De ces premières compositions, il ne reste rien, comme on peut s’en douter. Paul Dukas est admis au Conservatoire le 7 décembre 1880 où il est seulement auditeur dans la classe d’harmonie de Théodore Dubois ; ce dernier dirigea en grande partie ses études musicales, et pourtant le maître et l’élève
ne s’entendent pas. L’année suivante, il restera auditeur au Conservatoire mais assistera également à quelques classes d’orgue données par César Franck.

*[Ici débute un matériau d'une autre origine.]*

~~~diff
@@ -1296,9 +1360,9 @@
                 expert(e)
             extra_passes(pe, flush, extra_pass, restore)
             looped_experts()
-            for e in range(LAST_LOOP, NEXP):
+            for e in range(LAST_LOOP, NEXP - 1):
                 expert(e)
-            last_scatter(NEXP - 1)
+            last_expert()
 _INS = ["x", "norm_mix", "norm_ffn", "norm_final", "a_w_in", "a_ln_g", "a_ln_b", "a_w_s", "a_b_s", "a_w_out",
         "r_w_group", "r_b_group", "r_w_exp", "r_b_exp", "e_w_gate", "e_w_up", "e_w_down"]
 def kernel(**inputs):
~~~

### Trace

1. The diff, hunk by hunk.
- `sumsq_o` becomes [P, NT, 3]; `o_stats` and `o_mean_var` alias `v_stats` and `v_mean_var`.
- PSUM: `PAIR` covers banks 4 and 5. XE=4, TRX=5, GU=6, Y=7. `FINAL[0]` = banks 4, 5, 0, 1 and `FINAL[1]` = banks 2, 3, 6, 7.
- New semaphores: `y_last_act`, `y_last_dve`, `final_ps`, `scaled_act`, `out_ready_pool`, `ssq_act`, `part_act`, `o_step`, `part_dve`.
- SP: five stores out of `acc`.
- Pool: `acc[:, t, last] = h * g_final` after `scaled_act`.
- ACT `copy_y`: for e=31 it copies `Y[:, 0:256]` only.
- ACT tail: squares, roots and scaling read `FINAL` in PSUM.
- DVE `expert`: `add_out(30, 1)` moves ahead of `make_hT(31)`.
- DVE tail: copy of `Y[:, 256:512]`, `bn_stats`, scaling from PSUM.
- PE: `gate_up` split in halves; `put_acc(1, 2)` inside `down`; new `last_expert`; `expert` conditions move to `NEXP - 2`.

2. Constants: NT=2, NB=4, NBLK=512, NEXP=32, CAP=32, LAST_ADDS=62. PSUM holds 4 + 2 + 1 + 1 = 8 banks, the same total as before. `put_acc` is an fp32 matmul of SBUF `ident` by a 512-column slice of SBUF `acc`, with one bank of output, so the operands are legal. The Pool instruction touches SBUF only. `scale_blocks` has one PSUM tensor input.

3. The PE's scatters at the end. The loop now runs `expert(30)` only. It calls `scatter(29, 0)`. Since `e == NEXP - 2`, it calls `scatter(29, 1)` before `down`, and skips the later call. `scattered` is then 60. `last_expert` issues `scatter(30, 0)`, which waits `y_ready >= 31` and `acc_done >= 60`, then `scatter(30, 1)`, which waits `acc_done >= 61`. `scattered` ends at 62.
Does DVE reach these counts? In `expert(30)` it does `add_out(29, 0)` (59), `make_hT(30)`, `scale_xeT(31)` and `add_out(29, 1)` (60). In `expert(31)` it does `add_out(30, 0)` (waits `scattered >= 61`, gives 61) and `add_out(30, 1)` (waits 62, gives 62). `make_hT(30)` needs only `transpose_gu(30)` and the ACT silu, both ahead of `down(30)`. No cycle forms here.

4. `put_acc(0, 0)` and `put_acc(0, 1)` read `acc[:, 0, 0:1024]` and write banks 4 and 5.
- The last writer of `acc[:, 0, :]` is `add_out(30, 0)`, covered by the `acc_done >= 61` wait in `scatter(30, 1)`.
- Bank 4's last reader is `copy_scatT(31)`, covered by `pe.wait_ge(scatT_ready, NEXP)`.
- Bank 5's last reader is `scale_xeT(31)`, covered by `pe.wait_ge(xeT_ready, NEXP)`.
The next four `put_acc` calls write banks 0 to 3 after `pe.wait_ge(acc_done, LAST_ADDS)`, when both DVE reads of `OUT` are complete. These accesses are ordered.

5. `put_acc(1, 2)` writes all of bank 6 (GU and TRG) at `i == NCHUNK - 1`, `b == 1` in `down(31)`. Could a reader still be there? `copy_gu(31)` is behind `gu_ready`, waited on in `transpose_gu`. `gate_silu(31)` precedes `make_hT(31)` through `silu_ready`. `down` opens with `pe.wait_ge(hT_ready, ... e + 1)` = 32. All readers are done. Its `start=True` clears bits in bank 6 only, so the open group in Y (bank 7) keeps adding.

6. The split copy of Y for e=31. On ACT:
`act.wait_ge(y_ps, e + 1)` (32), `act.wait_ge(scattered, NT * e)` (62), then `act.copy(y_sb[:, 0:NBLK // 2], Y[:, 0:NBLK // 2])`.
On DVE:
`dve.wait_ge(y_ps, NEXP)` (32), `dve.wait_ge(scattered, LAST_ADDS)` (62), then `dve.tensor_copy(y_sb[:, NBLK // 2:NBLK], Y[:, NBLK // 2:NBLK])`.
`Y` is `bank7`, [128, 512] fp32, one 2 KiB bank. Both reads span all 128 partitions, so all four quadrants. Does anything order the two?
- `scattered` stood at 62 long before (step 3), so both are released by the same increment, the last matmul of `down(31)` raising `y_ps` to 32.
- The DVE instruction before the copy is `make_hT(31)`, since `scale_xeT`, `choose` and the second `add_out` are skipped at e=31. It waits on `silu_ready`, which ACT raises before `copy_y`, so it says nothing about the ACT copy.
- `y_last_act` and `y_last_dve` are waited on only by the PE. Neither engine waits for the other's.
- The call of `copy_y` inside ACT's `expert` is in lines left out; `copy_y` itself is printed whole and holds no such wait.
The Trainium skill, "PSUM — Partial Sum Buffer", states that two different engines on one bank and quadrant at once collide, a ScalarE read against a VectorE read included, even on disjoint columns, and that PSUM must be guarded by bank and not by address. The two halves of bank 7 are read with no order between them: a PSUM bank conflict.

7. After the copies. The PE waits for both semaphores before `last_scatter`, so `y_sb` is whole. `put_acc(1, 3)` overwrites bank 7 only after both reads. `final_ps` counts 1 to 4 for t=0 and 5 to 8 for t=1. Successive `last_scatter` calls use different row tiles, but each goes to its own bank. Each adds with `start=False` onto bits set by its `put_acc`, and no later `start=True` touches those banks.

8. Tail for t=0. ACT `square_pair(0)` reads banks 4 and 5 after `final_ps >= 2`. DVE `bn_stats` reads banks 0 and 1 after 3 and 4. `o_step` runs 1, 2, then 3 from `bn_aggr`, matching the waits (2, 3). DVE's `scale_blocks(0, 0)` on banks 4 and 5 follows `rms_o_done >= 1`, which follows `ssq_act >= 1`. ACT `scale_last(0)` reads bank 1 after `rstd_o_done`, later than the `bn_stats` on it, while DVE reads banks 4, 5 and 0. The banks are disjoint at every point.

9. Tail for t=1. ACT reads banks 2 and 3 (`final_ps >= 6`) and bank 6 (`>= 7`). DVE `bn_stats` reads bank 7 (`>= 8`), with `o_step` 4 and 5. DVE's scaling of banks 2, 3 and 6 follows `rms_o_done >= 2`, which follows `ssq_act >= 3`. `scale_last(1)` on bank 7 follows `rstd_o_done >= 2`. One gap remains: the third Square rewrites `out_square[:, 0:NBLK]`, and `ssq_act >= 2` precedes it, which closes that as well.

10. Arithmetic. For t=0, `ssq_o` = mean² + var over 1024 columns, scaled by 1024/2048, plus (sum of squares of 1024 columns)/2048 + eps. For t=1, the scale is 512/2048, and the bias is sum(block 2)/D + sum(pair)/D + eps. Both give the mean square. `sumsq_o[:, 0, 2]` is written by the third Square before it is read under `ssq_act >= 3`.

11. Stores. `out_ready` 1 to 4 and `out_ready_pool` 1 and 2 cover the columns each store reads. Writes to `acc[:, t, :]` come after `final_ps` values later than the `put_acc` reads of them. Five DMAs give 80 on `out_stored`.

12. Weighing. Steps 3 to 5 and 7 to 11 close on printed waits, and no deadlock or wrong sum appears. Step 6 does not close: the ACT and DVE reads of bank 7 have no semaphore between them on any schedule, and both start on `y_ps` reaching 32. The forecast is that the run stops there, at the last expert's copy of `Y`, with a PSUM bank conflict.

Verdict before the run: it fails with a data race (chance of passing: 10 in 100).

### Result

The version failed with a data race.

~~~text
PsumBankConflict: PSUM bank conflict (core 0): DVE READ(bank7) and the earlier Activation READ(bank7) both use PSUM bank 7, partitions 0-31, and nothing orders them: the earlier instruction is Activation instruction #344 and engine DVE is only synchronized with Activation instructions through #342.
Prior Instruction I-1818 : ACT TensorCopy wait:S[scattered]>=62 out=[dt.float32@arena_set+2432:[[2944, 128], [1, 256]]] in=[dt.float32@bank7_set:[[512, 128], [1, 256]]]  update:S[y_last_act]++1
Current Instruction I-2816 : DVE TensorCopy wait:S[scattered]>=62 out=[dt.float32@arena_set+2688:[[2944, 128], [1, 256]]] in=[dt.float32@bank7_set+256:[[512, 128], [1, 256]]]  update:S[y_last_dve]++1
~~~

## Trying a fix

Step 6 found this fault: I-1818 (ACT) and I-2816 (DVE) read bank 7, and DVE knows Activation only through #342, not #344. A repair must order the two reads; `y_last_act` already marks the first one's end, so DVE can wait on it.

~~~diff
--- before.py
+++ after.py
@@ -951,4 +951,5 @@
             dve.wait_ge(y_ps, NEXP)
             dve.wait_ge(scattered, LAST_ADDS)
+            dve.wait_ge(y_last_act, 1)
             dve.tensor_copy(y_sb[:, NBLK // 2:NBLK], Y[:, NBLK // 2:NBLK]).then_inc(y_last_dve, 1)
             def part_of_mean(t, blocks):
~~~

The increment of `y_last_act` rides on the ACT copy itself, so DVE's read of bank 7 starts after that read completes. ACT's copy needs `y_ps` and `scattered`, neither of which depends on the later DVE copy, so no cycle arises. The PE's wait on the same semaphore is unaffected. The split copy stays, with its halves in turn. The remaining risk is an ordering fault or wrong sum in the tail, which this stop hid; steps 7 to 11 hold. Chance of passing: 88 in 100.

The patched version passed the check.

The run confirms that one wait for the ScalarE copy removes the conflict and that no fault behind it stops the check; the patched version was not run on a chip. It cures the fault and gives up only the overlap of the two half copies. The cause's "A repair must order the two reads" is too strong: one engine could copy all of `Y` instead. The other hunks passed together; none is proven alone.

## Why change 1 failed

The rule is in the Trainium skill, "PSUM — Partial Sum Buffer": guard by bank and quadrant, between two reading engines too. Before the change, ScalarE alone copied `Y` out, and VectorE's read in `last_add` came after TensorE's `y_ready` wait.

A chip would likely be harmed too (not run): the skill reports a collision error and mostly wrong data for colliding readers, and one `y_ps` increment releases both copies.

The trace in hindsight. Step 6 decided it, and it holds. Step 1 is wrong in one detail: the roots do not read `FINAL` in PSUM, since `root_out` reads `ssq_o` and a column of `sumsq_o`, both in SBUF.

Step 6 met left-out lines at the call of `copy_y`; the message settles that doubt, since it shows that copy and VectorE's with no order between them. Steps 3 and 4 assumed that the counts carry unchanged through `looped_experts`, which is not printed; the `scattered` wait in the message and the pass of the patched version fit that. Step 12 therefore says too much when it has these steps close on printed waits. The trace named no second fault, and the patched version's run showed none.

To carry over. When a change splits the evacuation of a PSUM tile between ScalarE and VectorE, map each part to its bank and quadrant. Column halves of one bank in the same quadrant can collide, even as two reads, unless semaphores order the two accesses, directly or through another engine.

Les études sérieuses vont réellement commencées le 10 novembre 1882 lorsque Dukas est admis au Conservatoire en tant qu’élève. Cela ne va malheureusement pas le motiver et il va se montrer tel un élève ordinaire et un peu de temps il sera décidé que le piano n’est pas fait
pour lui et qu’il abandonnera cette classe. Il ne fréquentera dès lors que la classe de Dubois, toujours sans grand intérêt. Après cinq années dans cette classe, il délaissera son professeur pour Ernest Guiraud, chargé de la classe de composition.
Désormais, il va se mettre au travail et entre 1882 et 1889 vont naître une vingtaine d’œuvres. Guiraud sera un bon pédagogue, qui voit sa notoriété grandir avec le succès de son élève Debussy au Prix de Rome ; ce dernier devient même un ami
de Paul Dukas qu’il rencontra en 1885. Au contact de Guiraud, Dukas va devenir un inconditionnel de Wagner, déclarant à la fin de Parsifal : « cette œuvre unique ».
En mai 1888, il est enfin admis à concourir au prix de Rome, sans succès. L’année suivante, aucun grand prix n’est donné ; Dukas s’exprime enfin : « Gounod se mit en quatre pour m’empêcher d’obtenir le prix et me prodigua tous les conseils et les meilleurs consolations. Saint-Saëns
au contraire prit parti pour moi ». Paul Dukas gardera la dent dure contre Gounod : il suffit de lire ses critiques dans la Revue Hebdomadaire, acharnement qui dura de nombreuses années.
Critique ou compositeur :
En 1889, Dukas termine le Conservatoire. Il doit désormais effectuer ses obligations militaires avant de revenir dans le cocon familial, car Dukas est maintenant âgé de 25 ans et ne tiens absolument pas à quitter le nid. Aussi, pour des raisons financières, il sait qu’il ne pourra vivre tout de suite de sa musique et envisage
avec sérieux la critique musicale.
Dukas en service militaire (1890)
Il compose à cette époque, Polyceucte, dirigé le 24 janvier 1892 par Lamoureux au Cirque des Champs-Elysées. Chausson laissera une critique élogieuse de cette exécution : « C’est très remarquable (…) Les idées
sont d’un ordre très élevé, l’orchestration est parfaite (…). C’est un artiste qui s’annonce et un vrai ».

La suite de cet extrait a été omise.